Records from a dataset
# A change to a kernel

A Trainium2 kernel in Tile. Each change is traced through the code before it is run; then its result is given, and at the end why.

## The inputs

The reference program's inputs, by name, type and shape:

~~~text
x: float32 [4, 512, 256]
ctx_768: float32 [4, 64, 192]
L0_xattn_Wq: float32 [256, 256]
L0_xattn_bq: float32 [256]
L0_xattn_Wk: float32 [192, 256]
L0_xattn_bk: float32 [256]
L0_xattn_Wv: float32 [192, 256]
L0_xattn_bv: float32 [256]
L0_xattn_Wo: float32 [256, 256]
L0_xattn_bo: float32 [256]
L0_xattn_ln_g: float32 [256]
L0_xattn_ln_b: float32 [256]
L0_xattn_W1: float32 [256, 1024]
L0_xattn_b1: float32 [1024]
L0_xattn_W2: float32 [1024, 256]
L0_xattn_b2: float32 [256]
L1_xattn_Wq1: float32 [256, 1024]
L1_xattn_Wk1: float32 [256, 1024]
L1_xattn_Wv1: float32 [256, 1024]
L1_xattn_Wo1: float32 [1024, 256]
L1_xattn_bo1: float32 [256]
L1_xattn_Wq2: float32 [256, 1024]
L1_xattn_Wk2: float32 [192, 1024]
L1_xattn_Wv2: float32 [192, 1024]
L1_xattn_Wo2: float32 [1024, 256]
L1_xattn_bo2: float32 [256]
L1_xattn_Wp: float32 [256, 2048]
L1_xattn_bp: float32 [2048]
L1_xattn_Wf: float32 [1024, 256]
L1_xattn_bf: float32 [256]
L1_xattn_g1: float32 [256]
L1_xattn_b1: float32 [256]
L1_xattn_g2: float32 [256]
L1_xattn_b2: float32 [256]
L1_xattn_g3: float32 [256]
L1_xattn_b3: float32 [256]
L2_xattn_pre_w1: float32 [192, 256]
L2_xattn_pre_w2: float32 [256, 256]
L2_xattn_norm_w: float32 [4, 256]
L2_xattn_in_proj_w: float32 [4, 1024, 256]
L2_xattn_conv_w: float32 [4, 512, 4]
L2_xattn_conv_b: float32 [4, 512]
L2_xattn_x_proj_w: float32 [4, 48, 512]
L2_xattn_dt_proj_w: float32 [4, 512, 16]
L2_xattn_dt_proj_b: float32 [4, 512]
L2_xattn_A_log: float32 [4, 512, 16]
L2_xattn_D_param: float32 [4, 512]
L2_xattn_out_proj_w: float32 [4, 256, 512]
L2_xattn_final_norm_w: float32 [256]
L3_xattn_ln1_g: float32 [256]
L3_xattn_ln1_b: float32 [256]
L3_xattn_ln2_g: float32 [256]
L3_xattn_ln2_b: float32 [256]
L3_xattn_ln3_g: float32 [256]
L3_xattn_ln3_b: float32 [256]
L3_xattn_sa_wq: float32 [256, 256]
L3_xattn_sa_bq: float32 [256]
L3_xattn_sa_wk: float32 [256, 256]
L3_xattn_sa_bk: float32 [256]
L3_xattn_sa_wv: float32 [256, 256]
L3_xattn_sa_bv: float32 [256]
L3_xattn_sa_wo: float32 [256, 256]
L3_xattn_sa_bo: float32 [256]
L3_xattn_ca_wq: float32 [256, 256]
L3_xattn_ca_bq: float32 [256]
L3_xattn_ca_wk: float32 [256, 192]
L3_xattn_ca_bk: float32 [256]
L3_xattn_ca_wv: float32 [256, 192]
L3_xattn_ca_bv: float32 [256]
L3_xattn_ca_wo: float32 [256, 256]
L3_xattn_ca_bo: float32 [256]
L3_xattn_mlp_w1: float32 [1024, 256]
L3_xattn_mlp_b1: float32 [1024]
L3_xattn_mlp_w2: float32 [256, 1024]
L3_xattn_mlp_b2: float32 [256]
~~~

--

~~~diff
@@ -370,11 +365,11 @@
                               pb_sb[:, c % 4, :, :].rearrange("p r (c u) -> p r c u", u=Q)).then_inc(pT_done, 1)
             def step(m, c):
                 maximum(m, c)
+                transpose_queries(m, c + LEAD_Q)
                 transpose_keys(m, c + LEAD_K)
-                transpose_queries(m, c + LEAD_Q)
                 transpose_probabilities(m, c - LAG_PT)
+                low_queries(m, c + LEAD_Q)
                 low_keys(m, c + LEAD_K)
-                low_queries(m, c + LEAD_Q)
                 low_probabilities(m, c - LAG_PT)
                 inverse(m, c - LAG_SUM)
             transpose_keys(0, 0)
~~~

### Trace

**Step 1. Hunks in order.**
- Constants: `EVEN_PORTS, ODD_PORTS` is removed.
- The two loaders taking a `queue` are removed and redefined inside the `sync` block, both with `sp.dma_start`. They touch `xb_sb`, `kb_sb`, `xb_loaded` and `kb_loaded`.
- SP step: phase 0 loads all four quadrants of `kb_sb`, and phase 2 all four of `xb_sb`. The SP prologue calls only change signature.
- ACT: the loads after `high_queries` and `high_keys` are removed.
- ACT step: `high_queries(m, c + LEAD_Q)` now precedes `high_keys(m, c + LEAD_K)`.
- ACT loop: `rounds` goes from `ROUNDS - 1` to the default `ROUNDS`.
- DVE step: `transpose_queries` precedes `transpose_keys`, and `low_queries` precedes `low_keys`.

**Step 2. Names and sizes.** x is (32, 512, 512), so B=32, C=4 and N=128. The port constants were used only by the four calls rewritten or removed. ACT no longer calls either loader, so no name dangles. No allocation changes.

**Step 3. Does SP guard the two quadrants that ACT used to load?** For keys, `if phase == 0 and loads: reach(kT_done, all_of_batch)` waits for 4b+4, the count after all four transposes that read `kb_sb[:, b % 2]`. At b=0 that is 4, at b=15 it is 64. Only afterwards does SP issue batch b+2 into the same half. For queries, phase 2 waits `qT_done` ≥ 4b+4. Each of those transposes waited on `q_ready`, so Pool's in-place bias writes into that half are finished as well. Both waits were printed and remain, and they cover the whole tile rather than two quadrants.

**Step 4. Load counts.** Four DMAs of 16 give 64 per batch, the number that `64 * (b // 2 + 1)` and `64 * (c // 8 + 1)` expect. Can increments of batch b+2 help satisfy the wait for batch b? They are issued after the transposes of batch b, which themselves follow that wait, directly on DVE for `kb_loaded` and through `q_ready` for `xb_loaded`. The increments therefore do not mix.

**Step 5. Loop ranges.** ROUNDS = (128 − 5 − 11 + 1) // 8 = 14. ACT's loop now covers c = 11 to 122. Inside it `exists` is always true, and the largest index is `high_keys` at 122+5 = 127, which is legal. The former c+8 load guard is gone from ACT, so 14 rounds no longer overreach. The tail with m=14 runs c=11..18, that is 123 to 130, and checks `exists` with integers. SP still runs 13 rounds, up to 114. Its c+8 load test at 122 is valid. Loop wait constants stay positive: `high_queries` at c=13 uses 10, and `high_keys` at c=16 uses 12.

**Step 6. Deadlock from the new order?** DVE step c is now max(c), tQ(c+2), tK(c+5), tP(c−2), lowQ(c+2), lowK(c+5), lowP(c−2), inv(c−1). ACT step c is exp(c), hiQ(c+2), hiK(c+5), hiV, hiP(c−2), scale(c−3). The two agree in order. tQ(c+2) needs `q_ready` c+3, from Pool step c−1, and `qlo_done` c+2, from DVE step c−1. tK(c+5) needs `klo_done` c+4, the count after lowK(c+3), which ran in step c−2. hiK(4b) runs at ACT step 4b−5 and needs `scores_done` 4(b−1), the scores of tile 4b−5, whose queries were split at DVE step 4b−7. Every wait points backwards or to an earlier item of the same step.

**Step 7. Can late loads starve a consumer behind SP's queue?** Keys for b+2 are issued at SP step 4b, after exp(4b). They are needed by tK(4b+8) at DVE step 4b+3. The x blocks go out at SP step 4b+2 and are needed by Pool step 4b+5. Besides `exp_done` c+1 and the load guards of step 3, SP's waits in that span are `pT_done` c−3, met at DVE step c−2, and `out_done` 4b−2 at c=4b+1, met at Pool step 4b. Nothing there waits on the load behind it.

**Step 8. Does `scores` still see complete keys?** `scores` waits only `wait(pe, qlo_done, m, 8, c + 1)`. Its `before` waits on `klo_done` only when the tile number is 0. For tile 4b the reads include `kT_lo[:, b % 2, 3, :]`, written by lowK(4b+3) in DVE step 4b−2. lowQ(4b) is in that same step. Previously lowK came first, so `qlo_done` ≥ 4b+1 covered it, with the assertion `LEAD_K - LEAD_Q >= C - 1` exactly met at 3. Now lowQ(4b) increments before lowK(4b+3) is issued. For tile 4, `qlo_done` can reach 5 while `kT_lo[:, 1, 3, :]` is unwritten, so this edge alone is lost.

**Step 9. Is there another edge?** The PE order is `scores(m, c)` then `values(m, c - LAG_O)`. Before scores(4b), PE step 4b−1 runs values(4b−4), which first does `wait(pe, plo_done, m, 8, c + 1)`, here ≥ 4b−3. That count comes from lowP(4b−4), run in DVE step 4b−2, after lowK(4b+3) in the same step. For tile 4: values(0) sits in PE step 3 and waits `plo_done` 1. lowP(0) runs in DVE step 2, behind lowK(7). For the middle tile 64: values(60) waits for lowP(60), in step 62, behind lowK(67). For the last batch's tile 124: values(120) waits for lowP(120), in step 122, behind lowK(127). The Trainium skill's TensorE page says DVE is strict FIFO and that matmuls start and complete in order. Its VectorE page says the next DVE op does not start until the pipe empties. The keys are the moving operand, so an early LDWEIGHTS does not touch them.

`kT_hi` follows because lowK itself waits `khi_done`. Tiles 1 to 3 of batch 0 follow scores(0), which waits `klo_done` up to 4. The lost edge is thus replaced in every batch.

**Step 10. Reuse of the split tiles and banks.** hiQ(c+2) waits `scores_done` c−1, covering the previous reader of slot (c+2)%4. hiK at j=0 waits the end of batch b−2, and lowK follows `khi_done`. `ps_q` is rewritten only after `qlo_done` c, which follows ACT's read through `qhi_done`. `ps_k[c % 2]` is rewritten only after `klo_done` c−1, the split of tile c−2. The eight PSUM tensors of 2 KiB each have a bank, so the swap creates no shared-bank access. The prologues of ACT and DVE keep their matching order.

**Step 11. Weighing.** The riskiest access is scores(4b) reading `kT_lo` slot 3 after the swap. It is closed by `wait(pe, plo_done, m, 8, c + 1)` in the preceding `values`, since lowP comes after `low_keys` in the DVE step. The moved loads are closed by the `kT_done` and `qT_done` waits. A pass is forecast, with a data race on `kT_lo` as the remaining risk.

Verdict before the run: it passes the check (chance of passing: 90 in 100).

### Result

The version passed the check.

▶ _ABOUT THIS TASK_
Some lines of the records may hold the word "precedes". How many do? Answer with a number and nothing else.

▶ _ANSWER TO THE PROBLEM_
2